活人會在生活中磨去激情和棱角,而死人則會在回憶的濾鏡中變得越發完美。

謝長宴眸裡劃過一絲煩躁,眉目間透着黑壓壓的陰沉,“所以你纔拿我當他的替身?”

“都說不是替身了。”林絮瞪了他一眼。

她就知道,他說相信她的話都是假的。

“你……”謝長宴剛要說話,林絮猛地拉扯他的領帶,踮起腳尖吻了上去,堵住他繼續言語的嘴巴。

謝長宴滯住,下瞬閉上眼睛,摟在她腰肢上的手越發用力,幾乎要把她融入懷裡。

心中的煩躁與不安都在這個激烈的吻中退去。

不知道過了多久。

謝長宴從之前風雨欲來的陰沉中,恢復了之前散漫悠哉的姿態,坐在辦公椅上看着電腦裡的文件。

偶爾會心不在焉地看一眼沙發上的林絮。

斷斷續續地看完一份文件,謝長宴再次望沙發看去。

撞進她那雙盈着笑意的眼眸,她明明是在看着自己,可眼底深處卻有一種懷念的感覺,像是在透過她看向別人。

胸口的刺彷彿再次長了出來,又刺得痛了幾分。

謝長宴的臉色倏然冷下來,疾步走到林絮身邊,擒住她的下巴,“你在看誰?”

是在看他?

還是在想念那個季宴禮?

“當然在看你呀,怎麼了?”林絮伸手,撫平他頭髮上某根翹起來的短髮,笑着道,“這裡有一根頭髮翹起來了。”

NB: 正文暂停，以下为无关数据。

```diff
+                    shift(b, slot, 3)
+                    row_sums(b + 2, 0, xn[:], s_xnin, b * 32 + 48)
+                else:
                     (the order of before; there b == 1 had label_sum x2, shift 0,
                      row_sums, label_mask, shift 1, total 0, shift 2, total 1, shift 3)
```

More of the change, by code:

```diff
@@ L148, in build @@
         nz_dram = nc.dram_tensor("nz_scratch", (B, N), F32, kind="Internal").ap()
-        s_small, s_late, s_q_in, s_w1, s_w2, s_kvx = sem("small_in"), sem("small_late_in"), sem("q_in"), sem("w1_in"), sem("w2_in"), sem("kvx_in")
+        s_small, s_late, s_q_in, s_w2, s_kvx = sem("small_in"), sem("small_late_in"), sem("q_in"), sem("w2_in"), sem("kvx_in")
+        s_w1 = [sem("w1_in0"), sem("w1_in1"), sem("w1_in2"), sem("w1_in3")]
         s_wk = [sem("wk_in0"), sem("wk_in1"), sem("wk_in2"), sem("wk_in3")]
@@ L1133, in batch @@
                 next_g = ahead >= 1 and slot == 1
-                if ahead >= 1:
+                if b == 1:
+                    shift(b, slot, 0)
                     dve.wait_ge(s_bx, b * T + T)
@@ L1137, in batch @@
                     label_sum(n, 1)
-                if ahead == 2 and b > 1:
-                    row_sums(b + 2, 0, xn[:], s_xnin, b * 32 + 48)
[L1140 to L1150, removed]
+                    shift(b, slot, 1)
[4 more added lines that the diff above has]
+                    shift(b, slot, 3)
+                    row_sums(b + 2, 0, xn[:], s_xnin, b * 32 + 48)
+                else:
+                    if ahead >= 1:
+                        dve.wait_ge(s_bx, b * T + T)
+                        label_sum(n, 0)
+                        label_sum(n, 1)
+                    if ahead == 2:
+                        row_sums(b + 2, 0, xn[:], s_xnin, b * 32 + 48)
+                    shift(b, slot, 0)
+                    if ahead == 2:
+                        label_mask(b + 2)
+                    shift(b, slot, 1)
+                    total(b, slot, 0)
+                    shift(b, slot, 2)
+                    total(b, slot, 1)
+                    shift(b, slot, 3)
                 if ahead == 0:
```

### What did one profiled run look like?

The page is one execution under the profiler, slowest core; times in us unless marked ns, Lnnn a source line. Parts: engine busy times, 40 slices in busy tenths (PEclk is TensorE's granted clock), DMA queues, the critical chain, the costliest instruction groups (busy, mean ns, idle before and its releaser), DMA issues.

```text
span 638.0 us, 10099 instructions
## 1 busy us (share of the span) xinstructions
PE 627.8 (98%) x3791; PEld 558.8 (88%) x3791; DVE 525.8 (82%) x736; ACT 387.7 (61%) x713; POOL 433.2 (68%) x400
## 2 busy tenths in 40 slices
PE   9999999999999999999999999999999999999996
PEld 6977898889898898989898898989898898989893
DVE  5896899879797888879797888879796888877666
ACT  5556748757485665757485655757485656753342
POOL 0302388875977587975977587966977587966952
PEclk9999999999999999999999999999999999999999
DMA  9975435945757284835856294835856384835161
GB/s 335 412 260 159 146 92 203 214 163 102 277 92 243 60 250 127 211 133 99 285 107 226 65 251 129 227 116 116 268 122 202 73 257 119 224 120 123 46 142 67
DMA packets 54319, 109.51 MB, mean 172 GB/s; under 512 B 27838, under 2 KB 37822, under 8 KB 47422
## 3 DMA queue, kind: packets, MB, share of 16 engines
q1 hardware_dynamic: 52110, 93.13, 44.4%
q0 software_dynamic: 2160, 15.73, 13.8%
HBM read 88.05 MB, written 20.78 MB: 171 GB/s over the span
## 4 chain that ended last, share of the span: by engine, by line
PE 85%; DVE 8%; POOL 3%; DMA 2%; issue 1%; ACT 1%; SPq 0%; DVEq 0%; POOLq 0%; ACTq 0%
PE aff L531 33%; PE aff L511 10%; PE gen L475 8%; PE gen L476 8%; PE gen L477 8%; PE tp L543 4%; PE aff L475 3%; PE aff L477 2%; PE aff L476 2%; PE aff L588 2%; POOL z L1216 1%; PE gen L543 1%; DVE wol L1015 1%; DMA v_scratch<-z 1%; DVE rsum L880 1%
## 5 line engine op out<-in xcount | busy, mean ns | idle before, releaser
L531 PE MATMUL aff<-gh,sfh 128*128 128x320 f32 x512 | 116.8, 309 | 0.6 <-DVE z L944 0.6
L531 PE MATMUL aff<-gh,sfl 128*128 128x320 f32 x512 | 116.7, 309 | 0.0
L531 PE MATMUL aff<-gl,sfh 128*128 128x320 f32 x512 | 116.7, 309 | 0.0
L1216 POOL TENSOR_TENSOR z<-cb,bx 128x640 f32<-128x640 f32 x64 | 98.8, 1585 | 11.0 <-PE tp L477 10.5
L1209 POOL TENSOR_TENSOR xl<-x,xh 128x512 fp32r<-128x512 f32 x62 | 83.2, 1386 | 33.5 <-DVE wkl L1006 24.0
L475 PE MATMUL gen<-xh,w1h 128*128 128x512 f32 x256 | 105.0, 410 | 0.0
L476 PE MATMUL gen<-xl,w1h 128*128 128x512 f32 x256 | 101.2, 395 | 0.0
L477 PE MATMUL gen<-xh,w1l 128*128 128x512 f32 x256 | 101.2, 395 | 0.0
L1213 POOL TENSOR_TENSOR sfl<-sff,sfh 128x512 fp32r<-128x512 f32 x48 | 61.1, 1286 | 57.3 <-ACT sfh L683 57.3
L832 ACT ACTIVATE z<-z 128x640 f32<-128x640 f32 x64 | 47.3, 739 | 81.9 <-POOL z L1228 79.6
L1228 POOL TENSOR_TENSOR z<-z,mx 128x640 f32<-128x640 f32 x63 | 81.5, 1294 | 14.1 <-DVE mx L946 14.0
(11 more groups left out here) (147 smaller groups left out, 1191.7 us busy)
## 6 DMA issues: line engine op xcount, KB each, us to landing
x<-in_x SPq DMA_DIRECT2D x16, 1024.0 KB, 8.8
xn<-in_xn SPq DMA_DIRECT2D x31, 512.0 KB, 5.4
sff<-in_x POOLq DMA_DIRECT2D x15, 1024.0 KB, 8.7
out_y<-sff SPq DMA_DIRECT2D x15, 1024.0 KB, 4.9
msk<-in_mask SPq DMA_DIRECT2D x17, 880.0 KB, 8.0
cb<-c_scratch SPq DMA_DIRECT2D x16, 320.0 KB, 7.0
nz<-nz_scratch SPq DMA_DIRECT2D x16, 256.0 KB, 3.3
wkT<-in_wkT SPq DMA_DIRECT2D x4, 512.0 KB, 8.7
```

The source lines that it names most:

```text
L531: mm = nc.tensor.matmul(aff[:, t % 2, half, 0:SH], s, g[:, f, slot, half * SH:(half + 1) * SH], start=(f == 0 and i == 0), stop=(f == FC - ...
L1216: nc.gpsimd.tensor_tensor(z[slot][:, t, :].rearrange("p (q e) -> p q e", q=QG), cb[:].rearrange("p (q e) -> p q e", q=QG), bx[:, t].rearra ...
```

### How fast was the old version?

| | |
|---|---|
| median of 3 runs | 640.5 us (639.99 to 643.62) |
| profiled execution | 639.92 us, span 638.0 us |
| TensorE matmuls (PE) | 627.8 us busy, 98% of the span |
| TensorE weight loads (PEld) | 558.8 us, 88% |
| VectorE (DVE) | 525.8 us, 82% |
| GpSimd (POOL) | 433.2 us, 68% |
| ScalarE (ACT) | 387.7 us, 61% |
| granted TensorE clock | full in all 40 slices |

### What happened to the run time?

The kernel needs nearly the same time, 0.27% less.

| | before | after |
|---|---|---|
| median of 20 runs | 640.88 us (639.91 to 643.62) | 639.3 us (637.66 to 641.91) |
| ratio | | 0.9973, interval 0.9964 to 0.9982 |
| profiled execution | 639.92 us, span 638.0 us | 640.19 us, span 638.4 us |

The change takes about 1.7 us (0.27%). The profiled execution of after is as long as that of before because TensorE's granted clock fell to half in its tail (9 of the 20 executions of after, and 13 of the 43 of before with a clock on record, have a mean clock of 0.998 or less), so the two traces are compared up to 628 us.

謝長宴的手僵住,閉着眼睛深呼吸了一口氣,似在壓制心中的情緒。

“……你只能看着我。”他抵着她的額頭,低沉的嗓音在她耳邊響起,更像是威脅,“你要是有膽子把我當替身,絕對饒不了你。”

林絮似饒有興致,“怎麼饒不了法?”

明明是一個只會憋在心裡難受,什麼也不敢問她,甚至還想爲愛做三的人,會怎麼饒不了她?